P12 MEDIA DAY: Fall Camp, Walk-Ons and More

Sonny Dykes talks about the format of fall camp practices, an unheralded safety and the time crunch placed on developing crack special teams play.

CULVER CITY, Calif. -- With California's fall camp just around the corner, head coach Sonny Dykes -- while not yet revealing the full schedule – did unveil the general tenor of the Bears' 24 practices before preparation starts for the Aug. 31 opener against Northwestern.

"We'll start like everybody does, and have our three non-padded practices early, and then progress into pads," Dykes said. "How many days are we going to be in full pads – full pads meaning pants – not that often."

Because of the speed element to the new offense, Dykes felt that Cal could get the needed work in largely without having to dress in full pads, which, he said, would help the players concentrate on staying upright, as opposed to going to the ground, where they can sustain injury.

Practices will be every day in the afternoon – save for two-a-day practices, which will be around 10 a.m. and then the second at 4 p.m. -- from August 4 until the beginning of prep for the Wildcats.

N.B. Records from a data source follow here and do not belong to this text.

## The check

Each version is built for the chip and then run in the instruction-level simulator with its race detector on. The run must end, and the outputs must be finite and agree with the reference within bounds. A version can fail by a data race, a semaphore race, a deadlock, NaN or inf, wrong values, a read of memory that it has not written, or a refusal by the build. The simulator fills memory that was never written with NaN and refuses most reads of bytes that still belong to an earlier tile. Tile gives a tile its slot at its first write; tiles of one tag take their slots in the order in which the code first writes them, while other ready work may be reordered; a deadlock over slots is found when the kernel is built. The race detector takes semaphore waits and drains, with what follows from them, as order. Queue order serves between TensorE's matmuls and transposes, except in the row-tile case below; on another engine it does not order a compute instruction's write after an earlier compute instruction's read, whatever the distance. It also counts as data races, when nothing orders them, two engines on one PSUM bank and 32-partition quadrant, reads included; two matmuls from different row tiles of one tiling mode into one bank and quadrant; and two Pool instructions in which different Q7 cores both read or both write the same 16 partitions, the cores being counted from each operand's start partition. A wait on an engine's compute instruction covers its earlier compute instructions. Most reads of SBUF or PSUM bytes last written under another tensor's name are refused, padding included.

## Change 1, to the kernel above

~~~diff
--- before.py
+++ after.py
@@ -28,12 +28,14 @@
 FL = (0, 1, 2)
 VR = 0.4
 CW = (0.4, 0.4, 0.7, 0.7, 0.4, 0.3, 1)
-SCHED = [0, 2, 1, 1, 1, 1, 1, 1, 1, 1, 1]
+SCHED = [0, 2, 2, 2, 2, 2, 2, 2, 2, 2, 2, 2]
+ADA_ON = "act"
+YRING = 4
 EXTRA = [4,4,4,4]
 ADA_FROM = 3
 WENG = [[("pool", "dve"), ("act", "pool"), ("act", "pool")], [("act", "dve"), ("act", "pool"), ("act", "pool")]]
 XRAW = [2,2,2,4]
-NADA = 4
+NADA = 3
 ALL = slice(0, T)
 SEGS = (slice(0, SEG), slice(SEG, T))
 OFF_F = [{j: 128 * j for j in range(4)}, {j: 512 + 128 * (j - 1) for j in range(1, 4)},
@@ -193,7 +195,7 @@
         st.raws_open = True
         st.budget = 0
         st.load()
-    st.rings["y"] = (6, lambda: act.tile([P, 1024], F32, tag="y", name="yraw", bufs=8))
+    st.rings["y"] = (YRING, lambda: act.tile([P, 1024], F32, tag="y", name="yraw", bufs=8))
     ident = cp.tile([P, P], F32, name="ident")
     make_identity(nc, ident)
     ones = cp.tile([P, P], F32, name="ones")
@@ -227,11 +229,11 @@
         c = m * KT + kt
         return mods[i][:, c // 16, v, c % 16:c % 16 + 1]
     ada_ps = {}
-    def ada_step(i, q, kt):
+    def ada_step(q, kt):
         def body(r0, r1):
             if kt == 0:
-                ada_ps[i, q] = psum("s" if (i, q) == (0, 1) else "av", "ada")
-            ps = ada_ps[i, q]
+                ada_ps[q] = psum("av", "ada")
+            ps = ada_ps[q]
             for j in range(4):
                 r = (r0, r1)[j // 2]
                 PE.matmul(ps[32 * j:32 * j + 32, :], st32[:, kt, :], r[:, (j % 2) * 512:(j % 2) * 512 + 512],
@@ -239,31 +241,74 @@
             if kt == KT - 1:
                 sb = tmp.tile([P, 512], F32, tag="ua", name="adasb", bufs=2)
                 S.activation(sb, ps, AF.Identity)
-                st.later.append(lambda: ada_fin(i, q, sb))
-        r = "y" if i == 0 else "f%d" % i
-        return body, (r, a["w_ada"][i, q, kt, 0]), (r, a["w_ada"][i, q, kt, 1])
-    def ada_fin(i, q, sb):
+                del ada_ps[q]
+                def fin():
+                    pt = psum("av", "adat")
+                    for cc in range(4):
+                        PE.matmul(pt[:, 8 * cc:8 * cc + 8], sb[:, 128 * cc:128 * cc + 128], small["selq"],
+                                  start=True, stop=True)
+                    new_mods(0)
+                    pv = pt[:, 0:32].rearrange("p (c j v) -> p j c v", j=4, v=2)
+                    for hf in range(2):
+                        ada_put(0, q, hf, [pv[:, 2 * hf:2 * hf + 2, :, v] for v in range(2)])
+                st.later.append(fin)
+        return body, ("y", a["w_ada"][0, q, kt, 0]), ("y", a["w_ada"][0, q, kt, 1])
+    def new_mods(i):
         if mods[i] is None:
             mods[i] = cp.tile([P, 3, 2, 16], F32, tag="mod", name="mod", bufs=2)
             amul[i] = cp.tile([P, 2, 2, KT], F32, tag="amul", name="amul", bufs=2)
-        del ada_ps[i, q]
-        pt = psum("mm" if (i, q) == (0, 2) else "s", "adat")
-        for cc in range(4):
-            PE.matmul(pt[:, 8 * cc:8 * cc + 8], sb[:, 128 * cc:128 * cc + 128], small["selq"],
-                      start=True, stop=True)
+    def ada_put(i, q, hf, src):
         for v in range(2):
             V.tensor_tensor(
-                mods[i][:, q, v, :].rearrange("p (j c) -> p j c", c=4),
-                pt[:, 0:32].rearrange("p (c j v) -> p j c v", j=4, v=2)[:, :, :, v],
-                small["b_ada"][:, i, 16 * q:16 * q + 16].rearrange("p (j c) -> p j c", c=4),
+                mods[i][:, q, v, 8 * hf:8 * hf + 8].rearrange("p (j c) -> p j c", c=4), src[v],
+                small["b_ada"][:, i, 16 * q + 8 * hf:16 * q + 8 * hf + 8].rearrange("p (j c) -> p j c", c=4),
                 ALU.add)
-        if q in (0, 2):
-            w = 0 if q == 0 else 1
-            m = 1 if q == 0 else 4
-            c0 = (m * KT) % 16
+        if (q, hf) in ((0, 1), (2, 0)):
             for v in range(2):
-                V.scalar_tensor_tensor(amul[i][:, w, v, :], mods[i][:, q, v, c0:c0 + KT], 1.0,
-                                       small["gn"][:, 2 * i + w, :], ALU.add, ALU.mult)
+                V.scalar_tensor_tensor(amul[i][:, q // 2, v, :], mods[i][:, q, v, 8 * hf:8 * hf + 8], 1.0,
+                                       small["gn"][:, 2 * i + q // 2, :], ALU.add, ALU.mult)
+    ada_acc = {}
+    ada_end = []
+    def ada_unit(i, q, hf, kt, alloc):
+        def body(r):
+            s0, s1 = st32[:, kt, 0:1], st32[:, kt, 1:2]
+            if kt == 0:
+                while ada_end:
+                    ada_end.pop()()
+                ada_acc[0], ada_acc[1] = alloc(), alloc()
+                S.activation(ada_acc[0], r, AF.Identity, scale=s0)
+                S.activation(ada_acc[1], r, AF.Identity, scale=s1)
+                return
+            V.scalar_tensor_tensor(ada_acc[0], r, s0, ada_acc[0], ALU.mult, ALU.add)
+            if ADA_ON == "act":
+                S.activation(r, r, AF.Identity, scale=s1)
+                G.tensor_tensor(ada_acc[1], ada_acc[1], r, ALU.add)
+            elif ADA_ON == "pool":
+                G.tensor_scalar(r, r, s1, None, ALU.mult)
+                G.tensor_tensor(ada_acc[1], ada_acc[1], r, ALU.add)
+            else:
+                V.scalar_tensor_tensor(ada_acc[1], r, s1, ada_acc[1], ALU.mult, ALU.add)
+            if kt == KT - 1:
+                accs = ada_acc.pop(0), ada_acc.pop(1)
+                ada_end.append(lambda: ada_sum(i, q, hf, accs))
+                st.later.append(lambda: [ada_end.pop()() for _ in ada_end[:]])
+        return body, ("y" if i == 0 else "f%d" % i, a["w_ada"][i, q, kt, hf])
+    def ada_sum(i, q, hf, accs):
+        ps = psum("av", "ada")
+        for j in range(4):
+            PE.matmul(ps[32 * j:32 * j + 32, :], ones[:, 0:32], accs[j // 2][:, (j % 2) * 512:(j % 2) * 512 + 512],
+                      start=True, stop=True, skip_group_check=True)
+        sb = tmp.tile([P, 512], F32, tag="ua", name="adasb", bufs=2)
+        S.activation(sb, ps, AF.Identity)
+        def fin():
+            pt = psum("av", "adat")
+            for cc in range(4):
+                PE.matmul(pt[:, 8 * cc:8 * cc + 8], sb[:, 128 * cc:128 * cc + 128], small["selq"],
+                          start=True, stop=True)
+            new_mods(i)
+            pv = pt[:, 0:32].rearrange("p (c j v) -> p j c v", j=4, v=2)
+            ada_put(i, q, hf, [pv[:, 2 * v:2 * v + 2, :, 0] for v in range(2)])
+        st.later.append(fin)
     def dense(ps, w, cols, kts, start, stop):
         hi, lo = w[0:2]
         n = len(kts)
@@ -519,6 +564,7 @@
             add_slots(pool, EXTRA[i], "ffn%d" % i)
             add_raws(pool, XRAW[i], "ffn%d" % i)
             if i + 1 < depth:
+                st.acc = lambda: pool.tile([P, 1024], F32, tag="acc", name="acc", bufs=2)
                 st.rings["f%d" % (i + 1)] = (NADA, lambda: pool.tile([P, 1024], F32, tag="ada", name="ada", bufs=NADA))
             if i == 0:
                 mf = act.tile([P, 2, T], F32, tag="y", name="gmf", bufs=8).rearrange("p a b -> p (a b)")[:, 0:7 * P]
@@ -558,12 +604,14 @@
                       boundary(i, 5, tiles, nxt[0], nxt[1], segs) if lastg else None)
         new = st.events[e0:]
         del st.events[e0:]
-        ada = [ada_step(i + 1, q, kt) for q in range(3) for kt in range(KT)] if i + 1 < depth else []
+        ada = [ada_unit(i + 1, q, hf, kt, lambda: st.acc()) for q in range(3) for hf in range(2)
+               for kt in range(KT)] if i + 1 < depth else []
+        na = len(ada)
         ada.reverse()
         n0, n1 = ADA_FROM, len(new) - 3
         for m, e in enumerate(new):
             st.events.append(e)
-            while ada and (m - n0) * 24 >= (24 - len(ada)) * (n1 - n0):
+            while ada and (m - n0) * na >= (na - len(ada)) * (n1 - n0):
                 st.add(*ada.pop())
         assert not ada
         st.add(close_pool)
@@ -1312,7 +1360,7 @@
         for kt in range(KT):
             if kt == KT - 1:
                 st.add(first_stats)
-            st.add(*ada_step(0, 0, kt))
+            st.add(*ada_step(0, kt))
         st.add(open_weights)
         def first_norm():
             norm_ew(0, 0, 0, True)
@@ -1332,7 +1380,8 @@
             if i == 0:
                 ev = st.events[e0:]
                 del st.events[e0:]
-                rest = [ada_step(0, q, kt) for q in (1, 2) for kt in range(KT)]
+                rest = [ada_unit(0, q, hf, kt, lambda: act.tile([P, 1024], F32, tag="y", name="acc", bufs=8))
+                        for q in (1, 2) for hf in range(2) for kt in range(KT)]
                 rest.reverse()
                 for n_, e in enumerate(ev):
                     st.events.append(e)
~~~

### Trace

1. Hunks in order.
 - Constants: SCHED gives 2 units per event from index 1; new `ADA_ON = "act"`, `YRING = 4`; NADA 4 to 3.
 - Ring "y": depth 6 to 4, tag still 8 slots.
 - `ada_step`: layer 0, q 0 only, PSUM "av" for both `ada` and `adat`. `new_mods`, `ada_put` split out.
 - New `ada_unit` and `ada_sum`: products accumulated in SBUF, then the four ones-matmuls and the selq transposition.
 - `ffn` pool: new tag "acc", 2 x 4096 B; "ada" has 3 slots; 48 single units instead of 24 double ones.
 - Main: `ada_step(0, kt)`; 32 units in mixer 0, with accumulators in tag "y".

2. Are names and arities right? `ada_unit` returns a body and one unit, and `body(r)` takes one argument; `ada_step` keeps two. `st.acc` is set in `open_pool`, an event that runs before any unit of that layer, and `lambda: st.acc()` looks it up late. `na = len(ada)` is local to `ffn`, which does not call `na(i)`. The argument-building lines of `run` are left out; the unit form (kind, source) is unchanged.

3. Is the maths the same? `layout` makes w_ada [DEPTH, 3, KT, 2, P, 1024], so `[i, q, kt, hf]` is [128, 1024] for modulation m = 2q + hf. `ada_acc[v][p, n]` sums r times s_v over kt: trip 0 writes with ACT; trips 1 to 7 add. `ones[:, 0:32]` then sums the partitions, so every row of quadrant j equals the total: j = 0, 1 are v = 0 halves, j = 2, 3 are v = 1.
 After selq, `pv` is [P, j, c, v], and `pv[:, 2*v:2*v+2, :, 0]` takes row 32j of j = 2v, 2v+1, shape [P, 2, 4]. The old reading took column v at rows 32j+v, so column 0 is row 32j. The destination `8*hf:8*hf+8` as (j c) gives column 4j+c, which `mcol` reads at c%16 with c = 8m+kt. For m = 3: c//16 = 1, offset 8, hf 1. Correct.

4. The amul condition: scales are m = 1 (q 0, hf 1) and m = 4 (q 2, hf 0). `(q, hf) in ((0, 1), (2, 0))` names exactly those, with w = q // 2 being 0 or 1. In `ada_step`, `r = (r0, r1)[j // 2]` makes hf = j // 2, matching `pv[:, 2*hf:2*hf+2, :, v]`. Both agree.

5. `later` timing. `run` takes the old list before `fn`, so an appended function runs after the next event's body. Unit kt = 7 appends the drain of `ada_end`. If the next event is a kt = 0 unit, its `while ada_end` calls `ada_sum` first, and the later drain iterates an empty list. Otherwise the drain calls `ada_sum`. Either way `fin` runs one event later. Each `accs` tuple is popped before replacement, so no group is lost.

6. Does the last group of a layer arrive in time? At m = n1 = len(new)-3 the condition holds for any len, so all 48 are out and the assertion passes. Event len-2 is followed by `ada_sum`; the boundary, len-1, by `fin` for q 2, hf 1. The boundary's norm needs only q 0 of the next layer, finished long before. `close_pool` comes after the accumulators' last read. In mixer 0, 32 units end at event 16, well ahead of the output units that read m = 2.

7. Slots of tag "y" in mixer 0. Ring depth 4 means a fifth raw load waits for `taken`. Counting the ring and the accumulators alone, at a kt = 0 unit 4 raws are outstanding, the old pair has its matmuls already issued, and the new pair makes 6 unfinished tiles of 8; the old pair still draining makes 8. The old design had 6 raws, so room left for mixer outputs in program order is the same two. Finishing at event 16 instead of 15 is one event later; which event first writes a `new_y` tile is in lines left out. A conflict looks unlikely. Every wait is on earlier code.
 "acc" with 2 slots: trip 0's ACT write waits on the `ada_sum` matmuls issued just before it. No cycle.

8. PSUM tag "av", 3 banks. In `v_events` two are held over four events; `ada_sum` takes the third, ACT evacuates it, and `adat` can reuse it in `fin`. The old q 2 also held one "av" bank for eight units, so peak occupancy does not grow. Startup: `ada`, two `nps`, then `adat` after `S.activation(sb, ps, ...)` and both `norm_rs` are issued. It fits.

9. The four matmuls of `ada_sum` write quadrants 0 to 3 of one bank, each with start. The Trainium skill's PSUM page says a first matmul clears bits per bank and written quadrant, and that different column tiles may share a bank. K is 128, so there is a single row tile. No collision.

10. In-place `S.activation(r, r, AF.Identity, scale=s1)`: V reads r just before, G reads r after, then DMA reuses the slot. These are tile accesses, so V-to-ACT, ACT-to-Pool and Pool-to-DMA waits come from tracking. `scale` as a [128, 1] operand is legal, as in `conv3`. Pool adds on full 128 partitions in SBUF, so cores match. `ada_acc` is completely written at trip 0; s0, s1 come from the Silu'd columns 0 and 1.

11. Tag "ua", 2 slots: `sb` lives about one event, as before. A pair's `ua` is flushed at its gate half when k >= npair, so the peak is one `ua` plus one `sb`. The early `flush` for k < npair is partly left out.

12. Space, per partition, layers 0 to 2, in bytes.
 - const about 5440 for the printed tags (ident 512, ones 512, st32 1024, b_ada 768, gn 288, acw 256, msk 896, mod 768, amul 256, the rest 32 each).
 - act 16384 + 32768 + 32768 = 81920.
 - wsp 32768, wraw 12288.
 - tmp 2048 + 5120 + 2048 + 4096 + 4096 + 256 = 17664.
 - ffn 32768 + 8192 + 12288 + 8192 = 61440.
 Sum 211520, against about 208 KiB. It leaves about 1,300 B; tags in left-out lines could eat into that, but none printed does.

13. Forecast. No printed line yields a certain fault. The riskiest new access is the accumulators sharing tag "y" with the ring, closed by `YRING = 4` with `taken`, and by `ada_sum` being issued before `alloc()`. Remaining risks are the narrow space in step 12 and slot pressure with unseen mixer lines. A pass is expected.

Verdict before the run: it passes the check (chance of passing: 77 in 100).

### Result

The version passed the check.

"Two-a-days will depend on how we're holding up," Dykes said. "We'll have some. Will it be young-guy emphasis? That's going to depend on where we are, in practice. We're not going to have two-a-days to beat our chest and say ‘We have two-a-days.' We'll use our practice opportunities."

Camp will be open to "anybody who wants to come," Dykes said.

The Bears will close some practices during the season, but, Dykes says, "it's not going to be much."

"We'll do it more to almost make you guys appreciate getting to come, in some ways," Dykes laughed. "We'll see how it goes. If all of our plays end up on the internet, and we're trying to get ready to play Northwestern and some guy's filmed us running some special package and it's on the internet, then we're probably going to close practice. If it's not, then we probably won't."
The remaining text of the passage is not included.